Meeks’s Musings: It’s Cozy in This Bunker

Meeks’s Musings It’s Cozy in This Bunker Trump and DOGE.jpg

I’m guilty. I’m one of those talking heads on business TV -- I appear weekly on CNBC, Yahoo!, and Bloomberg (I’m not conservative enough for Fox) -- who can at least inadvertently create investor anxiety by talking too much and by promoting too much portfolio trading. I’ve been on the air regularly since the mid-1990s. Believe me, sometimes the show’s producers whisper in my ear just before a segment to “bring the energy” and to “give actionable (trading) ideas.” Well, I should ignore that more often and you shouldn’t always listen to me if I don’t.

We all have nervous energy under stress. Whether you support him or not -- like for anyone or anything, there are always pros and cons -- Trump 2.0 has brought at least short-term chaos which has hit investors since his inauguration. The S&P 500 is -7% (excluding dividends) so far in 2025 (through March 28) after rising +24% in 2023 and +23% in 2024. For many businesspeople and investors, on-again, off-again tariffs, and uncertainty over how draconian they may be, have muddied the waters.
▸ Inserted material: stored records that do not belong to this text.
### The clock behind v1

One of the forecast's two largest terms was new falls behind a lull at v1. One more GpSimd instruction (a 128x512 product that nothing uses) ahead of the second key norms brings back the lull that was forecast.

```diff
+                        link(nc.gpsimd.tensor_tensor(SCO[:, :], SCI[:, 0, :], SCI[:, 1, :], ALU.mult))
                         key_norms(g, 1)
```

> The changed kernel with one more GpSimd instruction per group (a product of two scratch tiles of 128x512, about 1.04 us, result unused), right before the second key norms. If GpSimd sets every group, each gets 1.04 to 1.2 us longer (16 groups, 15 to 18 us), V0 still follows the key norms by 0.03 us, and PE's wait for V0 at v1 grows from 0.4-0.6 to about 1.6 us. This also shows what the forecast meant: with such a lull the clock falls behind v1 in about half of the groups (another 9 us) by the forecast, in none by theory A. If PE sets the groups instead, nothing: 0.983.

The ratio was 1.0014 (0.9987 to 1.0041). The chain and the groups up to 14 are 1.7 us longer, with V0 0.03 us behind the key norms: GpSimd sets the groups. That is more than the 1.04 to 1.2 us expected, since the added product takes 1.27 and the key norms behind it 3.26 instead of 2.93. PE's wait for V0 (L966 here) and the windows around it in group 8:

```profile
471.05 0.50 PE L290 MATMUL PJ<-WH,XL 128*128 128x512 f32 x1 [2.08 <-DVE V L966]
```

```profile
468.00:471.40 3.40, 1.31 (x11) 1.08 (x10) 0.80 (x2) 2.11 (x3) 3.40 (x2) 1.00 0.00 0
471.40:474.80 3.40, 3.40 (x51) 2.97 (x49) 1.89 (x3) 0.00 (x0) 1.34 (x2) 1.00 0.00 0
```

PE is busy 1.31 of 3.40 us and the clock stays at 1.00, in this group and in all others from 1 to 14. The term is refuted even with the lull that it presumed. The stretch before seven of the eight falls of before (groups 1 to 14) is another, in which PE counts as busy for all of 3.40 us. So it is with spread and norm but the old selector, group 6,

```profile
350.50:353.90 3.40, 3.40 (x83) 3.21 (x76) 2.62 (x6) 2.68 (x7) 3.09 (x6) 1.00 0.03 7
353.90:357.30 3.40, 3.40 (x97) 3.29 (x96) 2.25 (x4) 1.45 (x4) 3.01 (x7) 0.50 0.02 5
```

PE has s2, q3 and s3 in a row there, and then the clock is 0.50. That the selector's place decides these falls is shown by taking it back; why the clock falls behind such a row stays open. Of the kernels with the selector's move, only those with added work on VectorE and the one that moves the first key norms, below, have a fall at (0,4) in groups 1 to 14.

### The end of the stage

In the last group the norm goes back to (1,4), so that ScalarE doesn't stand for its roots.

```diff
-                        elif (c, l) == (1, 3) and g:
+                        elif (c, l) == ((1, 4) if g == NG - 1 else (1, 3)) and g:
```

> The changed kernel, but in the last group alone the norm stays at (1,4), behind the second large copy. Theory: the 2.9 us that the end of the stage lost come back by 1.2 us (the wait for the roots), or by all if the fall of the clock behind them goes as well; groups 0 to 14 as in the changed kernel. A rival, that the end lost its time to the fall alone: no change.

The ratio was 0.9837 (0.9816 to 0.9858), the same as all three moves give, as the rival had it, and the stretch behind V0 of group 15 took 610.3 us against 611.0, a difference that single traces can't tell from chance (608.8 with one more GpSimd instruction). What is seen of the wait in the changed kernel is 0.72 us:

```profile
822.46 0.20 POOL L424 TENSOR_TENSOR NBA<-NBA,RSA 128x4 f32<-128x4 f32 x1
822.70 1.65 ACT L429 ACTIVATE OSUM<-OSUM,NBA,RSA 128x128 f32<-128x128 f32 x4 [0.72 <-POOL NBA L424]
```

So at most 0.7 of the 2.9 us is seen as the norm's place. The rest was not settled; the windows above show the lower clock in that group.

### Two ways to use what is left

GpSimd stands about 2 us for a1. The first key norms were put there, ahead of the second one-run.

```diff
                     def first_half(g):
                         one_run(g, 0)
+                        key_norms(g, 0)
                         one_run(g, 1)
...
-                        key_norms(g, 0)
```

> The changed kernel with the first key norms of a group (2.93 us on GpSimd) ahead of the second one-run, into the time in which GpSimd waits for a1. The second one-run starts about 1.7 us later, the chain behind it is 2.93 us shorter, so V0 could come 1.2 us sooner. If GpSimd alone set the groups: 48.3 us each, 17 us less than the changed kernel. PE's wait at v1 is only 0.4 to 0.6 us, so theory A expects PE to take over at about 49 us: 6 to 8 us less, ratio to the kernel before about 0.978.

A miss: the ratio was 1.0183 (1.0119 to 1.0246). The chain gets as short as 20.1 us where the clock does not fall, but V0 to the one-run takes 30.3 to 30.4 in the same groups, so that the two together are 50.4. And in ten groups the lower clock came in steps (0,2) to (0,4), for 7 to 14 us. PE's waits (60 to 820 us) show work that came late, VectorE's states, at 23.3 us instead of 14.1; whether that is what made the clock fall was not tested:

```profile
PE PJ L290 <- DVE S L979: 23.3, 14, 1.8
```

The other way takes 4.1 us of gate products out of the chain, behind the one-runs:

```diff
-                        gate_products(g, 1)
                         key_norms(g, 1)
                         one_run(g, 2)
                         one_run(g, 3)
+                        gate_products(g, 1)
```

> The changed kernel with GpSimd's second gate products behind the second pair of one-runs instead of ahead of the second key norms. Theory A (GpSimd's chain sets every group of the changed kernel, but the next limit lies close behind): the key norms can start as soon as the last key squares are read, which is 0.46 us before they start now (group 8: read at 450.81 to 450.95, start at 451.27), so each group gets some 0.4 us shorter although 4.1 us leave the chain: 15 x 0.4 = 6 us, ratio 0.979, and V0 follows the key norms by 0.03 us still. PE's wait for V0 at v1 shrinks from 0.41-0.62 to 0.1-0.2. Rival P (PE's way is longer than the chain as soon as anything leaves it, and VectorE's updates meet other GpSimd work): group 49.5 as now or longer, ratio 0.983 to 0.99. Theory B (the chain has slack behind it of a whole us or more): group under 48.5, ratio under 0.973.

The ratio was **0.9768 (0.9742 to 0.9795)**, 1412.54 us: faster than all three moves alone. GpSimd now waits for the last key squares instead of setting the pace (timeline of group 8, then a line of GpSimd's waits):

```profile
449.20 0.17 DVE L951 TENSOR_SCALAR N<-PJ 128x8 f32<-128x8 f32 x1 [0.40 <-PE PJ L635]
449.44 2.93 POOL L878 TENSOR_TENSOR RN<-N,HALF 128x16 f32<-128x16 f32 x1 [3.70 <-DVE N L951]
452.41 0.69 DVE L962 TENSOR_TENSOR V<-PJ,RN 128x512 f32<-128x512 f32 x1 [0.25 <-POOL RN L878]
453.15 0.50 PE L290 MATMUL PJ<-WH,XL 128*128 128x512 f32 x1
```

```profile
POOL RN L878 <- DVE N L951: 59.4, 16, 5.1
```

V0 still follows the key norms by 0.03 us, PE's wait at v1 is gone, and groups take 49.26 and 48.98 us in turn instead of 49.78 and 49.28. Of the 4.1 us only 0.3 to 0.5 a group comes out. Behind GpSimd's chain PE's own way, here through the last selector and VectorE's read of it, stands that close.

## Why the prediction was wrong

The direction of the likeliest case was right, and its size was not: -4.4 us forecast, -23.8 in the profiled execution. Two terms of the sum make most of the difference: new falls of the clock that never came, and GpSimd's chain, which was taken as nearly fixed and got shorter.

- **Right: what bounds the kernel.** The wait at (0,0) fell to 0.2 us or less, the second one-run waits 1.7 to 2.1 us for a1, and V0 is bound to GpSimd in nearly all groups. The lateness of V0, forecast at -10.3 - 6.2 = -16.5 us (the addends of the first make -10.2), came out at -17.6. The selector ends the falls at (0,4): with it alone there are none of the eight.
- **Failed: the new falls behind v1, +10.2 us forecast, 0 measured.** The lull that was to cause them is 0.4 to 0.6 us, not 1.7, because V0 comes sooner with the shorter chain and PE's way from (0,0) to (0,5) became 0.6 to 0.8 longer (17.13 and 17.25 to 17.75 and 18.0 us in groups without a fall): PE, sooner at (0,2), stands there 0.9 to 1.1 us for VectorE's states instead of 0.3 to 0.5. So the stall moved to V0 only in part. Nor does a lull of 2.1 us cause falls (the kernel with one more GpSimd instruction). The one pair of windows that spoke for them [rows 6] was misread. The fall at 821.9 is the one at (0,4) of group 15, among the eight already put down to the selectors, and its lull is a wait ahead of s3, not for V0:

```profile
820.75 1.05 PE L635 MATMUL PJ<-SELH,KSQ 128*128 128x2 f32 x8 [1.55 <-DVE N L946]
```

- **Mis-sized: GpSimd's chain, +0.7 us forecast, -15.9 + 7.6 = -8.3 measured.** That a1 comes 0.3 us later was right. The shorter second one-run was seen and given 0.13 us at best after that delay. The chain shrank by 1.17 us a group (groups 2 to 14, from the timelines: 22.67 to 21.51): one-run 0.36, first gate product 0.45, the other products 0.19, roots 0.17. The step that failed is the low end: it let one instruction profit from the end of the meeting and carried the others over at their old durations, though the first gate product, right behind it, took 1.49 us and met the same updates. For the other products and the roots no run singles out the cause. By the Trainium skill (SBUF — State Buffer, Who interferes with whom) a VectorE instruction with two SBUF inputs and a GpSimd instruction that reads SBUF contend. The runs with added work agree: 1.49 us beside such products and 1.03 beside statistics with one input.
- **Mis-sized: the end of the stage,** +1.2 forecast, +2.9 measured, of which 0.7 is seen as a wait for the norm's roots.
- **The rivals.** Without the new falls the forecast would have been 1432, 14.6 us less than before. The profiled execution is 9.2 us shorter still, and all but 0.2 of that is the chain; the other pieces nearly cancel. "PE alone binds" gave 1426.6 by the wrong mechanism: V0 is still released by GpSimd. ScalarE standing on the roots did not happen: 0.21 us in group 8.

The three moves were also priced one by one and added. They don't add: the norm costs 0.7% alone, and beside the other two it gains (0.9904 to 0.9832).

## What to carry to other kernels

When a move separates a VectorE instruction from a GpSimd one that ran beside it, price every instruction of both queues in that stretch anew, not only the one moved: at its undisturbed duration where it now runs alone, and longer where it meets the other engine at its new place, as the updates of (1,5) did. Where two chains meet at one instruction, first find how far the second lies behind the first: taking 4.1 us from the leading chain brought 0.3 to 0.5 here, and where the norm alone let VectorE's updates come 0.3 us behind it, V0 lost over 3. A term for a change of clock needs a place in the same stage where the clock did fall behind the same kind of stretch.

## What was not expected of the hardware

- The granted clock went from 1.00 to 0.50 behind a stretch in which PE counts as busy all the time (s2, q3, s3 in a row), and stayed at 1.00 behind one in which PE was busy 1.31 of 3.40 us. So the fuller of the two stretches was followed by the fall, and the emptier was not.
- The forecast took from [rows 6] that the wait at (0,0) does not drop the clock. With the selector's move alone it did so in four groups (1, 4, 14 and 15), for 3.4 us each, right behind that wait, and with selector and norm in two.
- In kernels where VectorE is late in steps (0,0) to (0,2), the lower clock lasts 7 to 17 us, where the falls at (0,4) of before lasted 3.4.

Let’s objectively look at both sides of this argument. The president’s trade war supporters feel that the confusion and any damage caused by tariffs may bring necessary short-term pain for long-term gain. However, the administration’s detractors see tariffs as potentially inflationary to which the Federal Reserve Bank (the Fed), which is responsible for US monetary policy, may ultimately have to respond to by raising interest rates.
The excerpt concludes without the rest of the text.